Exercise details:
Wherever a line in the records contains the word "rotate", return that line.

◆ ◆ ◆

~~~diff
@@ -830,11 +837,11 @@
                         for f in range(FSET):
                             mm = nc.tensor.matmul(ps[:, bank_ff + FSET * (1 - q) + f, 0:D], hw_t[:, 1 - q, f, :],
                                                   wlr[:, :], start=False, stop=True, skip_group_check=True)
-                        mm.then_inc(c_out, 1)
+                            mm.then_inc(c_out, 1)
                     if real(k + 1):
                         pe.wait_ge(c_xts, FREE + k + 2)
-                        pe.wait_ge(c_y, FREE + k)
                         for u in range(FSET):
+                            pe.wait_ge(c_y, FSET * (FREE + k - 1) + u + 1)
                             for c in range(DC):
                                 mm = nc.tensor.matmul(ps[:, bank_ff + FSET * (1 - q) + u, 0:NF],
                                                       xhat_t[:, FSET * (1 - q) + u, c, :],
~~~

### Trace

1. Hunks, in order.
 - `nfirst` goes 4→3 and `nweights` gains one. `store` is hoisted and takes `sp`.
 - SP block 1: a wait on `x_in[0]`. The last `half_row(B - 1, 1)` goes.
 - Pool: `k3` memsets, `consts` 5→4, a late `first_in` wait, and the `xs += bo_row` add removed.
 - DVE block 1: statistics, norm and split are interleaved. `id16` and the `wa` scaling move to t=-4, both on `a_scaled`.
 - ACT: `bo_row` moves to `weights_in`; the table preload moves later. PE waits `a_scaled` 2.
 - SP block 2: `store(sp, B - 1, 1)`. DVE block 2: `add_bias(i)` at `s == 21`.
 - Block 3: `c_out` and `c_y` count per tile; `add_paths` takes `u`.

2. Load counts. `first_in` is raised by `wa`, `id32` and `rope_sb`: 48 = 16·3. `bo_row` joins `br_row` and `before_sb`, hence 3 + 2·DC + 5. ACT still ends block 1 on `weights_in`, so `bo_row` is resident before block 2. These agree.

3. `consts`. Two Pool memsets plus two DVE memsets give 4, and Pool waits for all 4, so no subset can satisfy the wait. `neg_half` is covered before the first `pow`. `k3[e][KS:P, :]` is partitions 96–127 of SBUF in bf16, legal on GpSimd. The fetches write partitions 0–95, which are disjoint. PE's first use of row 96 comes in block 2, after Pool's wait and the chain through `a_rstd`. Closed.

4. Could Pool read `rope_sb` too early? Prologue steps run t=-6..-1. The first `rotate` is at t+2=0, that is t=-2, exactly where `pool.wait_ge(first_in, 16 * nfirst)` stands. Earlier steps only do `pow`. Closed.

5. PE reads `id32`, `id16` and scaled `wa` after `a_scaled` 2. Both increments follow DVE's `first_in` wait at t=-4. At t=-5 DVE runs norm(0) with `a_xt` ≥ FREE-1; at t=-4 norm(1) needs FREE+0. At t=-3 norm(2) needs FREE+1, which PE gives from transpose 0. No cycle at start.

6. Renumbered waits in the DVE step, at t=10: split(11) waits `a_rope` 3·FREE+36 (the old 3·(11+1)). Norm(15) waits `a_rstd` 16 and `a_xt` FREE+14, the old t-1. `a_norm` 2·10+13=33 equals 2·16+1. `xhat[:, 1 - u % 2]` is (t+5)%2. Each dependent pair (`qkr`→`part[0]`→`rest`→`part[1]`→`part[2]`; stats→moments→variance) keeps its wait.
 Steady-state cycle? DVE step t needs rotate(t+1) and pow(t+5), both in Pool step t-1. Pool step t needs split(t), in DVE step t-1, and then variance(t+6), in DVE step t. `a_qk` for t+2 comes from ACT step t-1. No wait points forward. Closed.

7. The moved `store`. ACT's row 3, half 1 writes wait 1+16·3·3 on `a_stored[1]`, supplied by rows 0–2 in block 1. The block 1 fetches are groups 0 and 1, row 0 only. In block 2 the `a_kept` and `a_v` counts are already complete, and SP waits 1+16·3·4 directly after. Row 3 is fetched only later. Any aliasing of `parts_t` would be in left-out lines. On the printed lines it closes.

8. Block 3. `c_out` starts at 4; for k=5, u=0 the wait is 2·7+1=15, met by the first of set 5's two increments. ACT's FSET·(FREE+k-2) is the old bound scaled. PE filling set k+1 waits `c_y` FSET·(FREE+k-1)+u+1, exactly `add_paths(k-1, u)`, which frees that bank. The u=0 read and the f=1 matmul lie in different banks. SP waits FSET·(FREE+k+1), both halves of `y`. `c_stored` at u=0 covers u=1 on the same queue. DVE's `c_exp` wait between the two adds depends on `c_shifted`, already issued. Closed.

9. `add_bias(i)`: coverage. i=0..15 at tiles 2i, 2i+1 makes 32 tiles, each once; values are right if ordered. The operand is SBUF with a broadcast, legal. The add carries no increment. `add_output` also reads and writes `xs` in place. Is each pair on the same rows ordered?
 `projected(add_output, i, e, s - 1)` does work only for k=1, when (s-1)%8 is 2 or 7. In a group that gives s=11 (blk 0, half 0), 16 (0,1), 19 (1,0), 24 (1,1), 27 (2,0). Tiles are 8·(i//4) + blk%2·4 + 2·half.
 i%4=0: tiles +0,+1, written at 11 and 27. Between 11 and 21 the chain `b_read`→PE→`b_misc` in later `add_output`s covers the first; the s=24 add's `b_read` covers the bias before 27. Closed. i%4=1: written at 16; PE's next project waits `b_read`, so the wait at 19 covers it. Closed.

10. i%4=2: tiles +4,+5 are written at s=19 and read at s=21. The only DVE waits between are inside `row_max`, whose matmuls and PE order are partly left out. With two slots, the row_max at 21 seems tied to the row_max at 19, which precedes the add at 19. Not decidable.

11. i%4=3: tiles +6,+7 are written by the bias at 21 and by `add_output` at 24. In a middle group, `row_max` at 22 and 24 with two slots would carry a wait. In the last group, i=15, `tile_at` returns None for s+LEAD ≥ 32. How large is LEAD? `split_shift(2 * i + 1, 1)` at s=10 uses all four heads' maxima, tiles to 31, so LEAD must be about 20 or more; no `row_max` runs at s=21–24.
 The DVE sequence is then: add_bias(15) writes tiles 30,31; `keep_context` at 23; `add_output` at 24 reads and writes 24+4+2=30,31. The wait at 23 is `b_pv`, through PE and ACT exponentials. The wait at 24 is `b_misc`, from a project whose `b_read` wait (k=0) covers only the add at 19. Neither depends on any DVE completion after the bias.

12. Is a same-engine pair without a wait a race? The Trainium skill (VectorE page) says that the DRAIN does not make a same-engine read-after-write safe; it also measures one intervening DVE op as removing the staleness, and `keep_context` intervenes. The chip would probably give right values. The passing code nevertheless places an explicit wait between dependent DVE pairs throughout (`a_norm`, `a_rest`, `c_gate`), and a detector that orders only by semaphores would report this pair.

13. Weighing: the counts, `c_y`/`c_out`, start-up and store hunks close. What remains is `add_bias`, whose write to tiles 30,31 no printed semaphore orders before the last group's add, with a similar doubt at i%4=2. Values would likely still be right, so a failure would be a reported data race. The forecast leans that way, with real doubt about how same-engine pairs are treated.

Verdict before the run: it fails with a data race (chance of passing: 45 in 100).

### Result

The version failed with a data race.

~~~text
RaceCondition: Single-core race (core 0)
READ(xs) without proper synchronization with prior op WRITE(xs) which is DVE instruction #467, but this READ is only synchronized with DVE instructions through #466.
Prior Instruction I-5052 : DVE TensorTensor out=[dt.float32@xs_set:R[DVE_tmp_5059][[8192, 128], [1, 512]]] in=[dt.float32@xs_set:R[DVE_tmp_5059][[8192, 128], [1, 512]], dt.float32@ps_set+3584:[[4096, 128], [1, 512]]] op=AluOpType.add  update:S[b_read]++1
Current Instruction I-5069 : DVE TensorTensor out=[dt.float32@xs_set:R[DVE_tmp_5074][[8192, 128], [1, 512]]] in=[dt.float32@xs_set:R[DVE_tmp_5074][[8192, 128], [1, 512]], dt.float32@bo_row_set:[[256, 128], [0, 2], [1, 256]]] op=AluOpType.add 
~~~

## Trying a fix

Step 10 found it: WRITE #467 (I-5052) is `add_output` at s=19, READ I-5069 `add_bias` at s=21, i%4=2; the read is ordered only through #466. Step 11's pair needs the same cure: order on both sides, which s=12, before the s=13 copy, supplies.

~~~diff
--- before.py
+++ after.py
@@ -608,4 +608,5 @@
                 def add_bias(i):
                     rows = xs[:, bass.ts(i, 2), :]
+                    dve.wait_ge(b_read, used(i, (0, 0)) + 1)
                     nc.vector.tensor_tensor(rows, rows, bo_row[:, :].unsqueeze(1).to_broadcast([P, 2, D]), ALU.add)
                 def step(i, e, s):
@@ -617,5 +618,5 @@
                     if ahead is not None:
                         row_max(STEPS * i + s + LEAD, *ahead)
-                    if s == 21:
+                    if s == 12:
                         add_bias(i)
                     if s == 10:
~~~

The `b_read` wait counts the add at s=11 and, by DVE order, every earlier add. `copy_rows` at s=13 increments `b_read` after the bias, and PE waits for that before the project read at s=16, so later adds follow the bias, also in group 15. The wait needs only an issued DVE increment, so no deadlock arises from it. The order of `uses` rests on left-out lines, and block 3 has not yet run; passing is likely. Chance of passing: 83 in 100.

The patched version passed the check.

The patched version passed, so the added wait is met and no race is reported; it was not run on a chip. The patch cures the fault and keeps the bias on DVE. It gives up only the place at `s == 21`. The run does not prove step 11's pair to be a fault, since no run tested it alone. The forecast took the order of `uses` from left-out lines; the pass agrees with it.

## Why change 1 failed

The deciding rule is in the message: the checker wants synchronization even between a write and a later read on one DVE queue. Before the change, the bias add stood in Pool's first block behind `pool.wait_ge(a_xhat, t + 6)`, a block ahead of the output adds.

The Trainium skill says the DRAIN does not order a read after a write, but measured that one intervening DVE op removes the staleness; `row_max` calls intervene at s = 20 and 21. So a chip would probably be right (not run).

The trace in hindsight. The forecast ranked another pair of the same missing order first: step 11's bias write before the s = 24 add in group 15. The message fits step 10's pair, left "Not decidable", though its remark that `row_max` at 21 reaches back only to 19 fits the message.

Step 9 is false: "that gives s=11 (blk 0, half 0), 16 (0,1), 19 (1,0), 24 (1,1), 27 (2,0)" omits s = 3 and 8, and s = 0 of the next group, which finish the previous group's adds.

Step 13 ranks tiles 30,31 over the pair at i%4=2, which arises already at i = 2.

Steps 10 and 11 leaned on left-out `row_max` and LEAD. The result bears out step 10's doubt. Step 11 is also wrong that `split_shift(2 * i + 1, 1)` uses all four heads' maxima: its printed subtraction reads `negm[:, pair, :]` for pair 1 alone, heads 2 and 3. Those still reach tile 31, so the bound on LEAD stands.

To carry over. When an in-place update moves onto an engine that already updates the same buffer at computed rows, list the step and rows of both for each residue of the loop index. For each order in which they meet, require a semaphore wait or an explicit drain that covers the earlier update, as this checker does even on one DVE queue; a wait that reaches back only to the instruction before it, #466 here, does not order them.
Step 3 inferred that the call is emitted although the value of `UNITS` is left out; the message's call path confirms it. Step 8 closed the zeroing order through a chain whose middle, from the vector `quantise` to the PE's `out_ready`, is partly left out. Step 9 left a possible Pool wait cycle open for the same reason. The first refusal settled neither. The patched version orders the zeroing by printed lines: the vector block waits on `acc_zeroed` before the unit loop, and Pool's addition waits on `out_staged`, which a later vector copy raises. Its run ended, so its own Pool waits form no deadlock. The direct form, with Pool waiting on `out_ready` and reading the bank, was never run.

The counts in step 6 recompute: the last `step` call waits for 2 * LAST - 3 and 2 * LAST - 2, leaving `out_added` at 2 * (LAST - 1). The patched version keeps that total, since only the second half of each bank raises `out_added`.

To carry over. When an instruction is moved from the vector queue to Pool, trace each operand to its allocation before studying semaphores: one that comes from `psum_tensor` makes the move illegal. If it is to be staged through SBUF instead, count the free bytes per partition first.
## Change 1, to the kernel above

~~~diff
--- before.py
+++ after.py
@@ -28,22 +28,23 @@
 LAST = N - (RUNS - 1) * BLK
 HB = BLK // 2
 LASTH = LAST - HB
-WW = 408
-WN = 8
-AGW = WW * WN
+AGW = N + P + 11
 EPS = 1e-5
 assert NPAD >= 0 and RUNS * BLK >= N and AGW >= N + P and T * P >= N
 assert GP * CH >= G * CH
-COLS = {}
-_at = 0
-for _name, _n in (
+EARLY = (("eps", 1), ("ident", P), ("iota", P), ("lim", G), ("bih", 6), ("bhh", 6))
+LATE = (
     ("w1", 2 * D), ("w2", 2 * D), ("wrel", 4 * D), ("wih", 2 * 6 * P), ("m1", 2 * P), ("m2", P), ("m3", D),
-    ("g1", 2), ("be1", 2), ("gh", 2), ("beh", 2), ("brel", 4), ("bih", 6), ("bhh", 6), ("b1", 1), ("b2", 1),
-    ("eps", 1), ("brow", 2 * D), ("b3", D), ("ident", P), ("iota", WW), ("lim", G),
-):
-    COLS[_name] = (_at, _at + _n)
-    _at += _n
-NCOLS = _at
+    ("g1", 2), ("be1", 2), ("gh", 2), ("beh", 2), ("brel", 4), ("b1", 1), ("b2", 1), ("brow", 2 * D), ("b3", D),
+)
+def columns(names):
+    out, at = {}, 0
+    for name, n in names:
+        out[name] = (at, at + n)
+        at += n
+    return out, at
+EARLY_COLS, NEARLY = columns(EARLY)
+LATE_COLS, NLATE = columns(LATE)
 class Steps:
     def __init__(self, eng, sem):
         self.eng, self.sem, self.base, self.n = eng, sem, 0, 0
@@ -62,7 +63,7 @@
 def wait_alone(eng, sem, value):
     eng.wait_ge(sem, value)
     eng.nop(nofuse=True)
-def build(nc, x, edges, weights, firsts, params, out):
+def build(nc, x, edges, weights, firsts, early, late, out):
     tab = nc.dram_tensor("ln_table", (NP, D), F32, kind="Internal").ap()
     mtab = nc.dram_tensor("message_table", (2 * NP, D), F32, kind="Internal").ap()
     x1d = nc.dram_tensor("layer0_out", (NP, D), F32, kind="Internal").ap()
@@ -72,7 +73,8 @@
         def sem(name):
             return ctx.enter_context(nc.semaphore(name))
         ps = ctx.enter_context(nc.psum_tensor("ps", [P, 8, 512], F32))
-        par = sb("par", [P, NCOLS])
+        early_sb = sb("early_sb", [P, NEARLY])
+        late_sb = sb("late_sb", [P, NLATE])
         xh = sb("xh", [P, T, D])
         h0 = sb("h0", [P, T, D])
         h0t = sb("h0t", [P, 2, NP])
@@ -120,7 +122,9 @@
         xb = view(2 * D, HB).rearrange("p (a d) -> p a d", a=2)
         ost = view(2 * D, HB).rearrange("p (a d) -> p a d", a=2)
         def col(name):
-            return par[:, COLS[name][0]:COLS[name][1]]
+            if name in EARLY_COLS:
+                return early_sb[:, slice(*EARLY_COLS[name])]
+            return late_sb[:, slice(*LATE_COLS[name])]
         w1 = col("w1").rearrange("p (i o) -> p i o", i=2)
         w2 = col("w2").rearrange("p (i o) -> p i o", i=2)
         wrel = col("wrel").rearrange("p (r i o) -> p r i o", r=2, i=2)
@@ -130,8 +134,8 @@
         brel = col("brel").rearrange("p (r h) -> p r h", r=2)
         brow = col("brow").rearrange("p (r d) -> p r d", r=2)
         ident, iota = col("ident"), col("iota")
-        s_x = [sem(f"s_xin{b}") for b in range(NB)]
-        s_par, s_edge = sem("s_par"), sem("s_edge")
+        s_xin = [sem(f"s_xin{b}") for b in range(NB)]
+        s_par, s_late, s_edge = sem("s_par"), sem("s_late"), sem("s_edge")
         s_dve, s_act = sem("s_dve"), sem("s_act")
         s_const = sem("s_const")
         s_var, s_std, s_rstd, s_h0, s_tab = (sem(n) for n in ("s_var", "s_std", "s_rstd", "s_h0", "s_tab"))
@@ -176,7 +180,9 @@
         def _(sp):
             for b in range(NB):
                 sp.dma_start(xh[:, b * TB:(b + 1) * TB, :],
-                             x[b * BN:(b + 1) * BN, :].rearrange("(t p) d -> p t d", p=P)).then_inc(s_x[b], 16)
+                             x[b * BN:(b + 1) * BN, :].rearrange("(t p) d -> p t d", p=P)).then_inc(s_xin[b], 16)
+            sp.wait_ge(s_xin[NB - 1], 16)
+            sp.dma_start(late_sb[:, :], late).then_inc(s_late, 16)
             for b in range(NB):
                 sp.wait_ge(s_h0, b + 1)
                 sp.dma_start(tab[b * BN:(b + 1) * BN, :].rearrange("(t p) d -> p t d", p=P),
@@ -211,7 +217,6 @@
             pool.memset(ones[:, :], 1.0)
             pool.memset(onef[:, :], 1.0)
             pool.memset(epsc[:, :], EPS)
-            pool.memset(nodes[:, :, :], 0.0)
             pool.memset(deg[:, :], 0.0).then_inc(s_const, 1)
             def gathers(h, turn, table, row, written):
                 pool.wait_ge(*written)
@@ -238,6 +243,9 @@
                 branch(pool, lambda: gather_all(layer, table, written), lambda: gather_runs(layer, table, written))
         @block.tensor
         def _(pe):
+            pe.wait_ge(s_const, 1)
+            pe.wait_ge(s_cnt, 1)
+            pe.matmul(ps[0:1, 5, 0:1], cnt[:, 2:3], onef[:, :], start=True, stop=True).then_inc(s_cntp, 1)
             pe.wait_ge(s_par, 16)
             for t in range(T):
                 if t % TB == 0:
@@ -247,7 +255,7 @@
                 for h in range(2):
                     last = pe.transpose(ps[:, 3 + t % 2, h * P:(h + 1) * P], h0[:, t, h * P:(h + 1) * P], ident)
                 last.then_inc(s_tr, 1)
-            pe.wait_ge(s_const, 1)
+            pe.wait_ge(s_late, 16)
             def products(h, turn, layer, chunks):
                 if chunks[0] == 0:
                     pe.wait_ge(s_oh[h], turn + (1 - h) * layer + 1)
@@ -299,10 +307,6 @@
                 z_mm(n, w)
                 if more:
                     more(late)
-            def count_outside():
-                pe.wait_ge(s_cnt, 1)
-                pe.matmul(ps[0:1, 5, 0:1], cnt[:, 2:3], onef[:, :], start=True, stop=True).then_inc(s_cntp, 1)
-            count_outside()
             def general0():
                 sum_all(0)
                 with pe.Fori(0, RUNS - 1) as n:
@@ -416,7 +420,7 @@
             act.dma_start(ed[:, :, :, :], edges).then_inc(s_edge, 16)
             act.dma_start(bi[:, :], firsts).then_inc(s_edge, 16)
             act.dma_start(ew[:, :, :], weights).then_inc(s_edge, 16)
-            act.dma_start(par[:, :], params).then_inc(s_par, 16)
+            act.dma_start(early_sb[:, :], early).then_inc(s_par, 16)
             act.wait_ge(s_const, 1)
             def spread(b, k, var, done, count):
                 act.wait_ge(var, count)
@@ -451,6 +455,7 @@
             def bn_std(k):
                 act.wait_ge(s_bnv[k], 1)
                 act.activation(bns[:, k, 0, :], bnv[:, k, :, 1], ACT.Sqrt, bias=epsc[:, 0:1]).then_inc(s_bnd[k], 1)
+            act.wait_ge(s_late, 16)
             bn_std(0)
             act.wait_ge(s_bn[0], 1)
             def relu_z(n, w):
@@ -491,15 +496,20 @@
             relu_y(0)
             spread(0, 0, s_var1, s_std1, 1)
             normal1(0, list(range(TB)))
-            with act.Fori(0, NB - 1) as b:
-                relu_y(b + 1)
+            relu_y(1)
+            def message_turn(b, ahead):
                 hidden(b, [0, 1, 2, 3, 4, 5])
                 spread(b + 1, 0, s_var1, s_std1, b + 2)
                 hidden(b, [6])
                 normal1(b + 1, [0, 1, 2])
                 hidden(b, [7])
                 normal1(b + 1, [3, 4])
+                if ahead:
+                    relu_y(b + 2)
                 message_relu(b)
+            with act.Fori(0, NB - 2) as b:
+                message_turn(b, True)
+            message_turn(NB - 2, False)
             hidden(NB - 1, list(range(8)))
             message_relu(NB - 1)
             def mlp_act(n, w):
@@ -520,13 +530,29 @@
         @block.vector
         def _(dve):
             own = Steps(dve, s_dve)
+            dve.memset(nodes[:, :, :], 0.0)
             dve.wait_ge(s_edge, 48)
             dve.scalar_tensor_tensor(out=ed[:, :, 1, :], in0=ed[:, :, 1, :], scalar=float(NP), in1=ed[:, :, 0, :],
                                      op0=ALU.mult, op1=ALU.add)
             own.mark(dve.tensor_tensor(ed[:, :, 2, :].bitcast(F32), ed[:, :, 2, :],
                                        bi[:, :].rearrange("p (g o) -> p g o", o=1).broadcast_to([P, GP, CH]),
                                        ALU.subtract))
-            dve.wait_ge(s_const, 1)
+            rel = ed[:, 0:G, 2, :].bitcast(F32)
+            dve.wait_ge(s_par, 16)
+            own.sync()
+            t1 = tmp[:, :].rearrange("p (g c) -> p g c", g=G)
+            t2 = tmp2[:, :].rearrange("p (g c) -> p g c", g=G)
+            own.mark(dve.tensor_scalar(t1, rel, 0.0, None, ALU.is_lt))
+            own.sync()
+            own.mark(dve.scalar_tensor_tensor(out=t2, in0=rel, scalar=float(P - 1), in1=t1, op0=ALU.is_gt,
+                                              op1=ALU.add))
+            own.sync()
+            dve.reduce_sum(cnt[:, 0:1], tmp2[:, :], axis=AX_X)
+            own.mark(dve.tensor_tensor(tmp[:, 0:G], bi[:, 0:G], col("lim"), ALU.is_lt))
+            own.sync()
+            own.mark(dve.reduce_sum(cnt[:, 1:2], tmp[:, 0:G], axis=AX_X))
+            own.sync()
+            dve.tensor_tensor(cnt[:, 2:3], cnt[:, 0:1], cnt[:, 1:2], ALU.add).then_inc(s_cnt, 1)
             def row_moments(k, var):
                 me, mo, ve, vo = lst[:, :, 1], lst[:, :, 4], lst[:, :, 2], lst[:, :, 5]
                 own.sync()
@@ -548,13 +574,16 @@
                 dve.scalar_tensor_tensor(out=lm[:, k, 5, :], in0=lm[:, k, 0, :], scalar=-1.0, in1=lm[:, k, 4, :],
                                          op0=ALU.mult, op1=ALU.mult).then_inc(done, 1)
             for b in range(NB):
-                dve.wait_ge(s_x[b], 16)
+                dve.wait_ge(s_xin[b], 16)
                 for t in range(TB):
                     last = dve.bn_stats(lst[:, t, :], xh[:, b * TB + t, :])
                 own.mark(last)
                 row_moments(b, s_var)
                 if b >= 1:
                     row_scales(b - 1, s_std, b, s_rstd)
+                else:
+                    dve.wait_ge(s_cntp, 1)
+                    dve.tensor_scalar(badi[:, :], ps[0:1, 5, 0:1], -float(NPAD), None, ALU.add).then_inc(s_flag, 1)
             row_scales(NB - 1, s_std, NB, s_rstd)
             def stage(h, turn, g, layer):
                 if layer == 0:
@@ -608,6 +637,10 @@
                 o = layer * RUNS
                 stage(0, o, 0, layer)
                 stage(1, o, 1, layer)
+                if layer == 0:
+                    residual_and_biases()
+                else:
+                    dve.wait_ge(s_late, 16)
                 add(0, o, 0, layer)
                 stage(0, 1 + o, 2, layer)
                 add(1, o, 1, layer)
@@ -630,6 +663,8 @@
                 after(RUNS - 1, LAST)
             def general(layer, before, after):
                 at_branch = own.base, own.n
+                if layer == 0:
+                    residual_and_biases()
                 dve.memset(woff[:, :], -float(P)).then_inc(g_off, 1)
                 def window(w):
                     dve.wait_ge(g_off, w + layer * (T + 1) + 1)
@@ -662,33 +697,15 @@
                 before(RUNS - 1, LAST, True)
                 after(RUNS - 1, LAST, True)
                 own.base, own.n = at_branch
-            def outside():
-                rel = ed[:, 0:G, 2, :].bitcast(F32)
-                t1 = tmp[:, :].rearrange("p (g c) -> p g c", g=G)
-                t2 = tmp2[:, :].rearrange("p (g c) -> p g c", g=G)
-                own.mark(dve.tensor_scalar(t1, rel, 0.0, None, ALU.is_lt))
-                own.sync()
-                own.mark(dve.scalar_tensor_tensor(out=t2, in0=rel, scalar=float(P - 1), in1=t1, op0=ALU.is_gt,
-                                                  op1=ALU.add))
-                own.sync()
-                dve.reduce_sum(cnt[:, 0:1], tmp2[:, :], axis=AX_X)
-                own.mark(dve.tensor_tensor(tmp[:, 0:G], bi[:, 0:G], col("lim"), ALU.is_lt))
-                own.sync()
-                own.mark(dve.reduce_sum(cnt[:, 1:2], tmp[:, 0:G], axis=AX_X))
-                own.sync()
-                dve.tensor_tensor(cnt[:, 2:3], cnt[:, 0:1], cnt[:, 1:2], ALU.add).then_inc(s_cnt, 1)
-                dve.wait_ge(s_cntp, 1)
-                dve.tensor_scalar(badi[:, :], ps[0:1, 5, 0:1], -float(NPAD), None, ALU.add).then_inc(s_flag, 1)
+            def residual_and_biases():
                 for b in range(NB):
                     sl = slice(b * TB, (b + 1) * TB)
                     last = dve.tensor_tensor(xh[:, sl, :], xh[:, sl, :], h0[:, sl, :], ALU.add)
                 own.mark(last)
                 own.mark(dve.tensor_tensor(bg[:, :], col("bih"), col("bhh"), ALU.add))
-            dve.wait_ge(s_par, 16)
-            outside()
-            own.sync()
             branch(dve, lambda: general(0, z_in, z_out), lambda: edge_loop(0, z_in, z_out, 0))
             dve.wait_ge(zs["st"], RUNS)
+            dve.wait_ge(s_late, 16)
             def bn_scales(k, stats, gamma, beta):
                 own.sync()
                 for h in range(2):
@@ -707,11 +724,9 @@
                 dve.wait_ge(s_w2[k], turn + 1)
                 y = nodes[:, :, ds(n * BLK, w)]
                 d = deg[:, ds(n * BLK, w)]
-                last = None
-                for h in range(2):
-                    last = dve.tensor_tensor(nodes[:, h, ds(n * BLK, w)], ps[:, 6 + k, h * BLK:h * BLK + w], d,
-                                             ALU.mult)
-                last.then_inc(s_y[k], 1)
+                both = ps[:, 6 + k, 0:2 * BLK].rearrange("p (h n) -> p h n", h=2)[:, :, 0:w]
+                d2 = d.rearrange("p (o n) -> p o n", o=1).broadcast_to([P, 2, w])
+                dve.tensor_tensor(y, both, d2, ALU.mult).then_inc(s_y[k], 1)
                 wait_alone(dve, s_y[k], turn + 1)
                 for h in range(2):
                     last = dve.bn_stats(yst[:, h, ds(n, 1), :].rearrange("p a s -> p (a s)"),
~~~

◆ ◆ ◆

Result for this task:
4. Could Pool read `rope_sb` too early? Prologue steps run t=-6..-1. The first `rotate` is at t+2=0, that is t=-2, exactly where `pool.wait_ge(first_in, 16 * nfirst)` stands. Earlier steps only do `pow`. Closed.
 Steady-state cycle? DVE step t needs rotate(t+1) and pow(t+5), both in Pool step t-1. Pool step t needs split(t), in DVE step t-1, and then variance(t+6), in DVE step t. `a_qk` for t+2 comes from ACT step t-1. No wait points forward. Closed.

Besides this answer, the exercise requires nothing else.